President Donald Trump in a series of tweets Saturday morning lashed out at a report that he had been investigated by the FBI over alleged Kremlin ties, claiming that no other U.S. president had been tougher on Russia.

"Wow, just learned in the Failing New York Times that the corrupt former leaders of the FBI, almost all fired or forced to leave the agency for some very bad reasons, opened up an investigation on me, for no reason & with no proof, after I fired Lyin' James Comey, a total sleaze!" Trump tweeted.

He continued that "Everybody wanted him [Comey] fired, Republican and Democrat alike" over his "rigged & botched" investigation in Hillary Clinton's use of her email servers while serving as secretary of state.

He said Comey's FBI was in turmoil as a result of the investigation, and that Comey is being "totally protected by his best friend, Bob Mueller," the special counsel probing allegations of Russian interference in the 2016 election.

He went on to claim that he was in fact a Russia hawk, who had been tougher on the Kremlin than his three predecessors in the White House, but also claimed to wish for better relations with Russia.

"I have been FAR tougher on Russia than Obama, Bush or Clinton. Maybe tougher than any other President. At the same time, & as I have often said, getting along with Russia is a good thing, not a bad thing. I fully expect that someday we will have good relations with Russia again!"

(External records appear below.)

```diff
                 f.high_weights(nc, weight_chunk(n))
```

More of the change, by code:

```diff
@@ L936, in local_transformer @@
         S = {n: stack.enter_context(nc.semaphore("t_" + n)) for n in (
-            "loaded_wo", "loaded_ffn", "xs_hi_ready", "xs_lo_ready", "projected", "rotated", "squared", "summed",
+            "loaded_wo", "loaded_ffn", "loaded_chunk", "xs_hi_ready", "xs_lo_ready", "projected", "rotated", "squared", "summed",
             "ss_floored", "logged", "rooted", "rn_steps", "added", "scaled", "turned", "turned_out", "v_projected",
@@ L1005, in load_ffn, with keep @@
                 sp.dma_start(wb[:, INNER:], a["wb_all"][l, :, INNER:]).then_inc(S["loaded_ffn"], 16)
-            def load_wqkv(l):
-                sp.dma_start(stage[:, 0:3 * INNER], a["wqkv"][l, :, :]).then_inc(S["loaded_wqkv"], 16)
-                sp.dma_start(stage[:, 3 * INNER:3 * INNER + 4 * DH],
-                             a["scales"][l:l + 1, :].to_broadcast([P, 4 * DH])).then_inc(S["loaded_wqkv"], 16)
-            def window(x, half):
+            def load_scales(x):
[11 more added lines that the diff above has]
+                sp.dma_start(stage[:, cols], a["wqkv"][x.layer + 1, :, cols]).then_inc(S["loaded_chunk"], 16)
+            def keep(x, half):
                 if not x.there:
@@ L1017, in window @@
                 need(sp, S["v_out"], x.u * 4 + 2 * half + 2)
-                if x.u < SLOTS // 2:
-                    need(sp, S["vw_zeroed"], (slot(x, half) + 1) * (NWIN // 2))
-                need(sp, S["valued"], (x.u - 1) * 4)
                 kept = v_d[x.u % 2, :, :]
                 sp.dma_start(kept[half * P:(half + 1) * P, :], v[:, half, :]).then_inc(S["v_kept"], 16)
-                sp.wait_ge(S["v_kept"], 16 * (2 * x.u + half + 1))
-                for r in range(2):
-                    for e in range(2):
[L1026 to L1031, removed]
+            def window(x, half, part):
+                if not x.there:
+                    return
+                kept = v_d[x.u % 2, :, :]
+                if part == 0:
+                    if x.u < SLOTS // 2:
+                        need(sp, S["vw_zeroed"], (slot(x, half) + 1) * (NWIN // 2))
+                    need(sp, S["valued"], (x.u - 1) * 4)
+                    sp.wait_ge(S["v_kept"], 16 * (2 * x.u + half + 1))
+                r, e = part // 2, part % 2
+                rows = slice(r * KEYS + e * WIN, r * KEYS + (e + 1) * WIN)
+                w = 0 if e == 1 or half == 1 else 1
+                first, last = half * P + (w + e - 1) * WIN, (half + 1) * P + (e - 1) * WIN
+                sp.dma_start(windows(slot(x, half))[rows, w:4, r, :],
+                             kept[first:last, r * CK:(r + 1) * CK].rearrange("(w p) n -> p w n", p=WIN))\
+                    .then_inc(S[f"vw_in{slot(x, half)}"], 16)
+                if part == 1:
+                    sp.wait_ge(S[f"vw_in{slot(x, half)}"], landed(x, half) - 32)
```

Trump's tweets follow an explosive report in the New York Times Saturday, which said that after Comey's sacking by Trump in May 2017, the FBI opened an investigation into whether Trump was working for Russia. The probe was taken over by Mueller when he was appointed special counsel to investigate allegations of Russian interference, but it is not known if it currently forms part of his ongoing investigation.

The report does not specify which FBI officials authorised the investigation, and claims that the agency acted after Trump, on two occasions, cited the FBI's probe into Russian interference in 2016 as grounds for sacking Comey.

In his two years in office Trump has had an unsteady relationship with Russia.

The administration has imposed fresh sanctions on Russian individuals, boosted funding to the European Reassurance Initiative designed to deter Russian aggression in Europe, and backed out of a missile proliferation treaty agreed during the Cold War, claiming Russia violated it terms.

However, Trump's language towards Russia has also been conciliatory, and in June 2017's Helsinki summit with President Vladimir Putin Trump even seemed to accept Russian assurances that it had not meddled in the 2016 election, over the evidence of his own intelligence agencies.

The claim prompted some critics to go as far as to accuse the president of treason.

Trump, for his part, has long castigated the Russia probe as a partisan "witch hunt."

Comey, who has emerged as one of the president's staunchest critics, denied in testimony to congress in December claims that he is close to Mueller after the president claimed the two were "best friends."

"I am not," Comey said. "I admire the heck out of the man, but I don't know his phone number, I've never been to his house, I don't know his children's names."